## Goal of the exercise:
Find the word "issued" in the material below and gather every line that contains it.
Start of Information provided
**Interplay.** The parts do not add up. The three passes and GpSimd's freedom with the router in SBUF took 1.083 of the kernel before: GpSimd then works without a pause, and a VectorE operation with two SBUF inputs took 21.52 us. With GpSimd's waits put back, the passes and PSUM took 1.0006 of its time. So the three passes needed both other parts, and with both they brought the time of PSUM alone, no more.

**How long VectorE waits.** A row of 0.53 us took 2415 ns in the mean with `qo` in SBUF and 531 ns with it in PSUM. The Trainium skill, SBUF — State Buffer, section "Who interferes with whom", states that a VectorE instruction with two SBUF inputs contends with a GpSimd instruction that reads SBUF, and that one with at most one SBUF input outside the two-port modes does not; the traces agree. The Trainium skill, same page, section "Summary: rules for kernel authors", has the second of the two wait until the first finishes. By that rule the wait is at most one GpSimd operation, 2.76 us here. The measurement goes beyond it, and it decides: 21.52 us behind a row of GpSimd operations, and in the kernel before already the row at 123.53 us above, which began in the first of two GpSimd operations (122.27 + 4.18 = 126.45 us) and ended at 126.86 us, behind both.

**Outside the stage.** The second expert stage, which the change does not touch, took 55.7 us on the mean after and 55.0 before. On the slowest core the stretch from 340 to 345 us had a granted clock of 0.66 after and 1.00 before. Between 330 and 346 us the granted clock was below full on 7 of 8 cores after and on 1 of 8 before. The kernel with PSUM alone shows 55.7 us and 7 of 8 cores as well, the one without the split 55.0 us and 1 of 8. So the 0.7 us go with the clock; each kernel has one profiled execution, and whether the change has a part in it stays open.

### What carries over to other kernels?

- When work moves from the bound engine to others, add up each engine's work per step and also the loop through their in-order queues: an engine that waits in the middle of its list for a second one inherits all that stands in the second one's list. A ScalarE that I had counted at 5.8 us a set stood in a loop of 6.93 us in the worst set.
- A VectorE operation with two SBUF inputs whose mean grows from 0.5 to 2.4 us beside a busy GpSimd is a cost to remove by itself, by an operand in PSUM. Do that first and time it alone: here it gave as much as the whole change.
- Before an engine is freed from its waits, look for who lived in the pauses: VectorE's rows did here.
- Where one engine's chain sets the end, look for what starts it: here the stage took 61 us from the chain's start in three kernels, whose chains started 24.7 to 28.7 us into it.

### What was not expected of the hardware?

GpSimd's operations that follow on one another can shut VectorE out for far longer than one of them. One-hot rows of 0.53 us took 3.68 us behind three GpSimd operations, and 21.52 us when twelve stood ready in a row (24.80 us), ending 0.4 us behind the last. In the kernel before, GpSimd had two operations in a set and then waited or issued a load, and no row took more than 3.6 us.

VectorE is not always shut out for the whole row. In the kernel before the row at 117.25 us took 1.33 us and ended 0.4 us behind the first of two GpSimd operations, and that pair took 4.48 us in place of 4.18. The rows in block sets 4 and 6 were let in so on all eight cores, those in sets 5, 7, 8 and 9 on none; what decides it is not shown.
End of Information provided
Start of Information provided
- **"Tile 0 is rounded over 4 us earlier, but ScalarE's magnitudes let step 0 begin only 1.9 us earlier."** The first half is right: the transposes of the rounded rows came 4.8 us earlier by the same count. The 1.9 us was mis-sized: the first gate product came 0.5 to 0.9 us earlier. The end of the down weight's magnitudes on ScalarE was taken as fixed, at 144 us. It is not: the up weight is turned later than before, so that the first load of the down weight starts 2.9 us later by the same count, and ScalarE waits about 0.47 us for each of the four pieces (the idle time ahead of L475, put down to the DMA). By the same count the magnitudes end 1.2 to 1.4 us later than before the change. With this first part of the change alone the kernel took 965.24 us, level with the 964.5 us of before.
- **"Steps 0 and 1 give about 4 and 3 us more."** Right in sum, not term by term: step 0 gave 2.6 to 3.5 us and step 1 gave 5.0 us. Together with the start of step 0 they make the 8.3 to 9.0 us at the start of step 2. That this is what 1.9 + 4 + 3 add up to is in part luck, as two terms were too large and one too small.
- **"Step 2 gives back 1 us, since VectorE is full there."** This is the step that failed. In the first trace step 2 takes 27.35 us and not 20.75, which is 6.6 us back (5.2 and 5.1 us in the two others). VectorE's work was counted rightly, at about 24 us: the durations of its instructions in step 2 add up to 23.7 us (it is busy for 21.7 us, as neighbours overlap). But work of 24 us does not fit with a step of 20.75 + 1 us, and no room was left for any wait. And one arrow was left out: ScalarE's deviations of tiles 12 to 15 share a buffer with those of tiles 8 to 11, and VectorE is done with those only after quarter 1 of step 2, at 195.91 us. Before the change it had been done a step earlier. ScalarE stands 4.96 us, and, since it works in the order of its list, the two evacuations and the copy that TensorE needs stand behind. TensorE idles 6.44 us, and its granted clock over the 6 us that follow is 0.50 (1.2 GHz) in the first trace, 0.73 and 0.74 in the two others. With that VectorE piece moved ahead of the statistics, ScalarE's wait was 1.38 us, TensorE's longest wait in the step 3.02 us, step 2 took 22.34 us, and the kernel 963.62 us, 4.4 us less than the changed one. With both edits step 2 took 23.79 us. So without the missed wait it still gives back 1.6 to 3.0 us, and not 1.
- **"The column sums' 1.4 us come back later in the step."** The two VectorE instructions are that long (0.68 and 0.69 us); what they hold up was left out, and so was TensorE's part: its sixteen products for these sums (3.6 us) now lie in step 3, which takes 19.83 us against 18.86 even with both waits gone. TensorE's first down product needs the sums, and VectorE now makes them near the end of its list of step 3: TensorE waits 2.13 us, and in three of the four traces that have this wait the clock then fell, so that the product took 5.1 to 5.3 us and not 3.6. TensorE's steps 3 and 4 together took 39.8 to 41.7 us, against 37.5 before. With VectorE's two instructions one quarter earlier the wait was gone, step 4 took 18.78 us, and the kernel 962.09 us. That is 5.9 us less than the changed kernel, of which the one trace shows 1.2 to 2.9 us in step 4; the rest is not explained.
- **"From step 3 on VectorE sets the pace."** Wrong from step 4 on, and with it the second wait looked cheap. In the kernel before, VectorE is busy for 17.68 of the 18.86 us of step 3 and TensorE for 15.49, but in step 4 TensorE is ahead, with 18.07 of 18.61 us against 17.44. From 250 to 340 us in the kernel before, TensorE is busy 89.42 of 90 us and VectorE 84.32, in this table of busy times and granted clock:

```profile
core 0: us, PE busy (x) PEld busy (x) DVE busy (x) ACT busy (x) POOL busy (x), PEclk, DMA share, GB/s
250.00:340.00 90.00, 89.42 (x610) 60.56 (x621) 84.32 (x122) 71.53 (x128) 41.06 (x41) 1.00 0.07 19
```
End of Information provided
Start of Information provided
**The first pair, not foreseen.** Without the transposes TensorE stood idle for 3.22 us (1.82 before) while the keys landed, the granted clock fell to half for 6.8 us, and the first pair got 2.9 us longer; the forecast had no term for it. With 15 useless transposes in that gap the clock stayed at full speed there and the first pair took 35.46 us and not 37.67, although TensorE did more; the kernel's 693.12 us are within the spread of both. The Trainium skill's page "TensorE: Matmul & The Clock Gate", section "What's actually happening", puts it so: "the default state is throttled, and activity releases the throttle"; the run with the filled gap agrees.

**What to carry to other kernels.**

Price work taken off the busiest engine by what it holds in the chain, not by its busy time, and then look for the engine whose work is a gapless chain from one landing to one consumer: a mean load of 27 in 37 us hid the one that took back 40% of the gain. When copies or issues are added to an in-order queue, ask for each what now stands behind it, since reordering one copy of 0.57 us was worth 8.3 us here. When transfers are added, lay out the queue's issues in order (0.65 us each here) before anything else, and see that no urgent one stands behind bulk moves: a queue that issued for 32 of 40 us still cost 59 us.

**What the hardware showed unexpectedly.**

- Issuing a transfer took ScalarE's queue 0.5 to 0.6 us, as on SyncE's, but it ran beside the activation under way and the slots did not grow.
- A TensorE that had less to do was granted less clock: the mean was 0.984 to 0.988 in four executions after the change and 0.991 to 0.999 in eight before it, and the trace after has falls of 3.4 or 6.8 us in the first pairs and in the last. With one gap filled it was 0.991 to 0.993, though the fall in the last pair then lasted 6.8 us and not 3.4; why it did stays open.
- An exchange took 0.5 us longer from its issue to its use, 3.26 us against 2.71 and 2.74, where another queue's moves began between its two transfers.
End of Information provided
## Result for this exercise:
GpSimd's operations that follow on one another can shut VectorE out for far longer than one of them. One-hot rows of 0.53 us took 3.68 us behind three GpSimd operations, and 21.52 us when twelve stood ready in a row (24.80 us), ending 0.4 us behind the last. In the kernel before, GpSimd had two operations in a set and then waited or issued a load, and no row took more than 3.6 us.
Price work taken off the busiest engine by what it holds in the chain, not by its busy time, and then look for the engine whose work is a gapless chain from one landing to one consumer: a mean load of 27 in 37 us hid the one that took back 40% of the gain. When copies or issues are added to an in-order queue, ask for each what now stands behind it, since reordering one copy of 0.57 us was worth 8.3 us here. When transfers are added, lay out the queue's issues in order (0.65 us each here) before anything else, and see that no urgent one stands behind bulk moves: a queue that issued for 32 of 40 us still cost 59 us.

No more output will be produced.